**Directions:** Scan the data beneath this task and copy each line that includes "three".

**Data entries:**
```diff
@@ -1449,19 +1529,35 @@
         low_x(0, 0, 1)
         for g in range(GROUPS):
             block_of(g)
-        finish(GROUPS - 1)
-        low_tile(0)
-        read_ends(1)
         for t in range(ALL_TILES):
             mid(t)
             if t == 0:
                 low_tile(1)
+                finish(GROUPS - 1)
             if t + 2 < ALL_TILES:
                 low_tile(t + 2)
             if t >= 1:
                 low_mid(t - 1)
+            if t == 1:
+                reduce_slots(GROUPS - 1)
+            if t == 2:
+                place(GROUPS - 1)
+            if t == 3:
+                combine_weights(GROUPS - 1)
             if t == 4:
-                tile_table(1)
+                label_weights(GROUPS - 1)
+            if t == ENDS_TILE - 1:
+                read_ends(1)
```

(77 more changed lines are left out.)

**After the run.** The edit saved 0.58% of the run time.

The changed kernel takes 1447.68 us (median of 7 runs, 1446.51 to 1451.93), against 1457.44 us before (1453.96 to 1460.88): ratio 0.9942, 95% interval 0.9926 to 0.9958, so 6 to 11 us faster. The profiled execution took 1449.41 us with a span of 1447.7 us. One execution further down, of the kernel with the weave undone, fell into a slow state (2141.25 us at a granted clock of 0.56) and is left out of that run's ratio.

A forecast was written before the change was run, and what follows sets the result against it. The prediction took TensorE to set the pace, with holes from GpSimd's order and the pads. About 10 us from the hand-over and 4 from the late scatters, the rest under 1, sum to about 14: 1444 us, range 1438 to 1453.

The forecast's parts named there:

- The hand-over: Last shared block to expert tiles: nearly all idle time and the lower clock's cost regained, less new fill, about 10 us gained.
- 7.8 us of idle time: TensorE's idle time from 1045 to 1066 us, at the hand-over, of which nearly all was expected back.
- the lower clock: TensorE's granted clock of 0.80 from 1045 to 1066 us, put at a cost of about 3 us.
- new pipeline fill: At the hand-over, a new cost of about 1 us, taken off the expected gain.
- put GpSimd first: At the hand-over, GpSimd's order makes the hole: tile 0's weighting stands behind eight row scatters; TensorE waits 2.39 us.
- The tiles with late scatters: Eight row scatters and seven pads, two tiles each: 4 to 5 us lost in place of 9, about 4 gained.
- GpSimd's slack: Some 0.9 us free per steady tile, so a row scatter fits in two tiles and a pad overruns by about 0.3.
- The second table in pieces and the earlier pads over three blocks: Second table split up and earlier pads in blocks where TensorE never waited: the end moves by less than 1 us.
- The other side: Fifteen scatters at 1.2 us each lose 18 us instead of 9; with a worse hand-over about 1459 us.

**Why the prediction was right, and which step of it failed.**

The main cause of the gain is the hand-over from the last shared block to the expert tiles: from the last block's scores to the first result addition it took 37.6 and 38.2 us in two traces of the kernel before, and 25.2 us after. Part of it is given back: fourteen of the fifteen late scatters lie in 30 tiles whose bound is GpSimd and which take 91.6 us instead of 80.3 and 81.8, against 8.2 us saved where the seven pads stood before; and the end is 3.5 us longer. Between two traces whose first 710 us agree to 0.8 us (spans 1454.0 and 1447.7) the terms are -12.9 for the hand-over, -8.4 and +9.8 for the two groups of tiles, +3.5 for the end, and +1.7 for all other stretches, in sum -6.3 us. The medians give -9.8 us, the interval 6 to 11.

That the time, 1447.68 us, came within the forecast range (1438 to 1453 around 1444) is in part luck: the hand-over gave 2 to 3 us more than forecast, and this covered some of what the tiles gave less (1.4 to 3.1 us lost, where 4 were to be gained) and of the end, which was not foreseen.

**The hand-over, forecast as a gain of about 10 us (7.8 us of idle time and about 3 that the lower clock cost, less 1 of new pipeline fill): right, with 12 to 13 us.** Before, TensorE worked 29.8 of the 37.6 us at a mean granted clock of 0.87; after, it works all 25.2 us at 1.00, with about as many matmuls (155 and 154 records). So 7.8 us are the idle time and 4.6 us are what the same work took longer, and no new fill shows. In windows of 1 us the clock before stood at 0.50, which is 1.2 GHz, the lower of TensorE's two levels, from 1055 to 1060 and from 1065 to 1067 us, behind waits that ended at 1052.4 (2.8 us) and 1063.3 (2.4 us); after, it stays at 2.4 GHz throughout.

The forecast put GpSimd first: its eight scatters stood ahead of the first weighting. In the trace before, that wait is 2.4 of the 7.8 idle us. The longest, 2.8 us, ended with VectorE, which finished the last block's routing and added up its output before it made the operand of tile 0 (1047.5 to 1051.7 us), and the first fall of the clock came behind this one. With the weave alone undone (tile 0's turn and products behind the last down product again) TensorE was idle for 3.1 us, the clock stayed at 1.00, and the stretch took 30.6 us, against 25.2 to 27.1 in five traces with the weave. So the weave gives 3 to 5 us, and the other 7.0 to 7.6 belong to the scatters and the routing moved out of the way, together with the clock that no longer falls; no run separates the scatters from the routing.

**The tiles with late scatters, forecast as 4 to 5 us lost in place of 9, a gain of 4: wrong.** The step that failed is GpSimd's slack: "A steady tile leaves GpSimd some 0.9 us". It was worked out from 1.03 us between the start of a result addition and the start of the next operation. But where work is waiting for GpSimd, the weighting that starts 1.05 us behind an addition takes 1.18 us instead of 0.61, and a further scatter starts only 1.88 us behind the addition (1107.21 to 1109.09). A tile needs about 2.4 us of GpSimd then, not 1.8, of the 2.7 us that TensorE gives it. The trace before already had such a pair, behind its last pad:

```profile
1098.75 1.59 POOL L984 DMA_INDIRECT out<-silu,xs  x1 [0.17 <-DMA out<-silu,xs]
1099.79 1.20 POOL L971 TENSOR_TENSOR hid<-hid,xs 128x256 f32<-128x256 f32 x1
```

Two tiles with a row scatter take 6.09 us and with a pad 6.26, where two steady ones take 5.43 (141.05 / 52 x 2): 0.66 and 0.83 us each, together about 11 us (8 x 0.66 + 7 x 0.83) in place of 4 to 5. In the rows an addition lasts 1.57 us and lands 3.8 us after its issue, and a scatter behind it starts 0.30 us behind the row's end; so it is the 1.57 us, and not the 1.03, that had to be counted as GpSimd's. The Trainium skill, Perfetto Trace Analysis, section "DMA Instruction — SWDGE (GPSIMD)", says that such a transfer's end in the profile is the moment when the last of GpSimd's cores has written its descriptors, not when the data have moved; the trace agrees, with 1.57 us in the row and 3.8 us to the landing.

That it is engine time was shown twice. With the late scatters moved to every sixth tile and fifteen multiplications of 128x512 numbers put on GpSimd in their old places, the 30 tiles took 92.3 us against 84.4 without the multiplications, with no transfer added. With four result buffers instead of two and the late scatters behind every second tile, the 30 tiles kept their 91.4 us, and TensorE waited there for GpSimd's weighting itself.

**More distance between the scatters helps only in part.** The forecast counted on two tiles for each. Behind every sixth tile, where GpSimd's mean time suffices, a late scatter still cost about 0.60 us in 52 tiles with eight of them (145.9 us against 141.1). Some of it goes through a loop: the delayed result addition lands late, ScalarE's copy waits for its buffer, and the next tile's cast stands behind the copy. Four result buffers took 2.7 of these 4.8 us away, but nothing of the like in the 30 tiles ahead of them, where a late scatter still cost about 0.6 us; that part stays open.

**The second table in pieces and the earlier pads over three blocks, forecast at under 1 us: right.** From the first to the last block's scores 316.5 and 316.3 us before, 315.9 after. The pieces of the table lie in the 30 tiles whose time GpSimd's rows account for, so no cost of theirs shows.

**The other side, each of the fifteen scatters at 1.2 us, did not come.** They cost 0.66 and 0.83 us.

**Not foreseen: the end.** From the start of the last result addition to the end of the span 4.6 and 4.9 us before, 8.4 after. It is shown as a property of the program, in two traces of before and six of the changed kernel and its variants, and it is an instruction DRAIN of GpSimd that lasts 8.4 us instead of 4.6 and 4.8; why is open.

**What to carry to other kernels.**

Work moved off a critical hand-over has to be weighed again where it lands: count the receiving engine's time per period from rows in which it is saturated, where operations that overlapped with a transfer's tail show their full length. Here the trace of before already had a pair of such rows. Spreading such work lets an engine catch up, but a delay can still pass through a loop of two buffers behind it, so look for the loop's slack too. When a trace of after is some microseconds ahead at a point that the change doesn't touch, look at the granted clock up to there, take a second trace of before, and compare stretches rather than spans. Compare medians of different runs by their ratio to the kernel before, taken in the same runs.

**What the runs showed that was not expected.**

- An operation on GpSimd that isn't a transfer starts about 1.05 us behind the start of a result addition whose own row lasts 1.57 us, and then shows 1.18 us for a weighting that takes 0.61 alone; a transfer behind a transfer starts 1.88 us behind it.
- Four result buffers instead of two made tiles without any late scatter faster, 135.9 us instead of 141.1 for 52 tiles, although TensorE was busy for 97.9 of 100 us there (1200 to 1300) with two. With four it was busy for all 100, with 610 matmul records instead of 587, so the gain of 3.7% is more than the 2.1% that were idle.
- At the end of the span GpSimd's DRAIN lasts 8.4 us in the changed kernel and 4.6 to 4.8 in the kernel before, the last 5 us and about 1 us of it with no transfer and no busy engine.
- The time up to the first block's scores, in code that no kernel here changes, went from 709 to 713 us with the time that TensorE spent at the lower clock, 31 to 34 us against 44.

**Task solution:**
- The second table in pieces and the earlier pads over three blocks: Second table split up and earlier pads in blocks where TensorE never waited: the end moves by less than 1 us.
**The second table in pieces and the earlier pads over three blocks, forecast at under 1 us: right.** From the first to the last block's scores 316.5 and 316.3 us before, 315.9 after. The pieces of the table lie in the 30 tiles whose time GpSimd's rows account for, so no cost of theirs shows.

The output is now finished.